21 June 2008

Baciu's Memories of Brasov: Birth, Baptism, Spitz Palota

From Praful de pe Tobă: Memorii 1918-1946, by Stefan Baciu (Editura Mele, 1980), pp. 4-5 (my translation):
I was born in Brasov on 29 October 1918, in the last days in which the Austro-Hungarian monarchy gave up its ghost, in other words, at the end of the era that Emil Cioran called “the Time of Franz Joseph.” My birthday was the day Czechoslovakia was declared independent, so the Republic of Czechoslovakia and I are of the same age. Father had just returned from the front and Mother was still living in her parents’ house, located in the center of the city, maybe 500 meters from the Council House. The house in which my grandparents were living—and I know it still exists in 1980—was an old building, with a stairway I remember as dark, at the corner of two streets, Michael Weiss and Prundul Florilor (Rosenanger), but their rooms were upstairs, with windows overlooking both streets. I heard that Michael Weiss was changed—horribile dictu—into Red Army. Of Prundul Florilor I know nothing, but I would not object, nor would I be all that surprised, if some day, even a day certain, this street might bear my name.

I was baptized with the name Ştefan Aurel in the orthodox church in the “Fortress” (Council Plaza) by Father Nicolae Furnică on 19 January 1919, as evidenced in Vol. III, page 75, no. 4 of the Baptismal Registry, my godparents being Dr. Nicolae Popovici and wife, professor at Andrei Şaguna High School, later at the Theological Academy of Arad. (A detail: their daughter Lucia, with whom I used to play as a child, and whom I have never seen since, married Nicolae Aloman, who published a few fragments of very interesting prose in the first series of Biletelor de Papagal [Of the Parrot Tickets?], which fact was later communicated to me by Lucia Aloman in a few letters during the 1930s.)

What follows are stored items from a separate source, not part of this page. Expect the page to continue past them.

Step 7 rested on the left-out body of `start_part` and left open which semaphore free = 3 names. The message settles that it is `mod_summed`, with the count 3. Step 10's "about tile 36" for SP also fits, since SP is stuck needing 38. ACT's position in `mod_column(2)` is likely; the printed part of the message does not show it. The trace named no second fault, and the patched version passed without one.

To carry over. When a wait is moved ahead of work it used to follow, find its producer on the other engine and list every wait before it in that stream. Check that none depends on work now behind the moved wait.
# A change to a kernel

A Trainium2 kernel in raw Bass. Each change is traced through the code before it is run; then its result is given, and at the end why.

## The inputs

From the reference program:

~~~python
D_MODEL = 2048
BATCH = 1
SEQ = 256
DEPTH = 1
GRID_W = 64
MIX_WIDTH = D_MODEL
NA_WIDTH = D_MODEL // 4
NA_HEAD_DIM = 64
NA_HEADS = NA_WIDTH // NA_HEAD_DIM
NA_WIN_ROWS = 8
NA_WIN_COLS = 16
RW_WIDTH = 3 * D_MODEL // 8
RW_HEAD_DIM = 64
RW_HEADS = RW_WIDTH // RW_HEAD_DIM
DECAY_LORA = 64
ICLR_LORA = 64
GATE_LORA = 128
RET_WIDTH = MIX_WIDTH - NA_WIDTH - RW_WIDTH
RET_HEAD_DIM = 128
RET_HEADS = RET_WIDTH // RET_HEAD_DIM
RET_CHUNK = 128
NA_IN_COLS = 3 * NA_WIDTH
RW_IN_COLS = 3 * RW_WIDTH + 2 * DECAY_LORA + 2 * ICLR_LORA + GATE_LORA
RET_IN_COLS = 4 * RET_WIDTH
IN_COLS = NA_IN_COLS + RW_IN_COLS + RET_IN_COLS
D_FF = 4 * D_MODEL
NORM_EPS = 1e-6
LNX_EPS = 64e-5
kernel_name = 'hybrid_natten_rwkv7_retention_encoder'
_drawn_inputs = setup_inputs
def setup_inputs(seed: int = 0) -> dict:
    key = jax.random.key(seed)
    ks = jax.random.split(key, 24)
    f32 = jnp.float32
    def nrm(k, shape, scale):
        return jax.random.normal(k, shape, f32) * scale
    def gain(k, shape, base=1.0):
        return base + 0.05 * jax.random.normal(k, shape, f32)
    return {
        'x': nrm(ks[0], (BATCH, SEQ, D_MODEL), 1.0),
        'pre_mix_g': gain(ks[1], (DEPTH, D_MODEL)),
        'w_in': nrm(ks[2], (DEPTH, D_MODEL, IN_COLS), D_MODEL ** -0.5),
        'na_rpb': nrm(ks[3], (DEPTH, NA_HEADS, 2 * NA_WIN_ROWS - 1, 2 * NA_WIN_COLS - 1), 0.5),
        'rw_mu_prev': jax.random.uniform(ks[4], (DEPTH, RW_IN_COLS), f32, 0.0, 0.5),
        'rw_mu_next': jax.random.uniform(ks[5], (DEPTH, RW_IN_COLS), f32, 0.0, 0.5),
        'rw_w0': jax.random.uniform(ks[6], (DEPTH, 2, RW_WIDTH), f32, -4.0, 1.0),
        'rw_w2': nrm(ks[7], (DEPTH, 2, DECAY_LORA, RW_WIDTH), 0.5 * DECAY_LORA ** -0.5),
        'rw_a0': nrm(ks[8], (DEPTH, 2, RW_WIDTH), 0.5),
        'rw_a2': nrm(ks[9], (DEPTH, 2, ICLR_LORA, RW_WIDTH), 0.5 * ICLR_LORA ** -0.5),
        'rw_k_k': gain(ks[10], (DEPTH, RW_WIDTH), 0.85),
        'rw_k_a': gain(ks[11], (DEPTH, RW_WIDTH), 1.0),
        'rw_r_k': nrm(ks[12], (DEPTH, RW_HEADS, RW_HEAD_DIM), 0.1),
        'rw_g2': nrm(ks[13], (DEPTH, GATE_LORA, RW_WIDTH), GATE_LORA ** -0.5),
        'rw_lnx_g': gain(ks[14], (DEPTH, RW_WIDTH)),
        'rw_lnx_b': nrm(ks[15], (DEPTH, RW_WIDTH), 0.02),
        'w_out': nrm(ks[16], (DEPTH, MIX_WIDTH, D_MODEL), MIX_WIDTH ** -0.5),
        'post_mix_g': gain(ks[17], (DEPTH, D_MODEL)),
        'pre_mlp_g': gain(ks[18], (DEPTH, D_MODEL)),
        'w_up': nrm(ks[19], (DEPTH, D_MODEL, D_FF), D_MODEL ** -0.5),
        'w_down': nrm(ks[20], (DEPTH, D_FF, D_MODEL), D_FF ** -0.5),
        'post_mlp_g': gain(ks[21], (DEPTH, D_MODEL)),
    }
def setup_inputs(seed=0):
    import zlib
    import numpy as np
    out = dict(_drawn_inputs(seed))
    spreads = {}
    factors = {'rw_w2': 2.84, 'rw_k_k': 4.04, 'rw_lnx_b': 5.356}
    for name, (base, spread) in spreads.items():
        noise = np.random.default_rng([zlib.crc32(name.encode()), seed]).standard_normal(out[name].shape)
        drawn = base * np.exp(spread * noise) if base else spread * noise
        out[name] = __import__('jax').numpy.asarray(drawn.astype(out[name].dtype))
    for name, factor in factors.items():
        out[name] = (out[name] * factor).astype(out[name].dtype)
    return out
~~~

Soon after my birth, my parents moved into rooms on a street that begins right at the Council Plaza, reaching as far as the Promenade, strada Vămii [Customs Street]. The house was the second or third on the left as you headed toward the Promenade. You couldn’t see it from the street, as it was a large building at the back of a paved courtyard, reached by way of a long corridor or gang. It was named, solemnly, Spitz Palace (Spitz Palota) after the name of the owner (Spitz-bácsi), a gentleman who seemed to me very old (how old could he have been?), with white mustaches and a bowler hat [gambetă]. The apartments opened onto long balconies on the right, perhaps three stories high, overlooking the courtyard. The building also had an exit at the back, which gave onto the Graft Valley, through a gloomy corridor, along which were aligned some cellars that seemed immense to me, in which they stored wood for the winter, which used to be cut with a machine that made a monotonous sound by Mr. Stroescu, from the Gypsy quarter.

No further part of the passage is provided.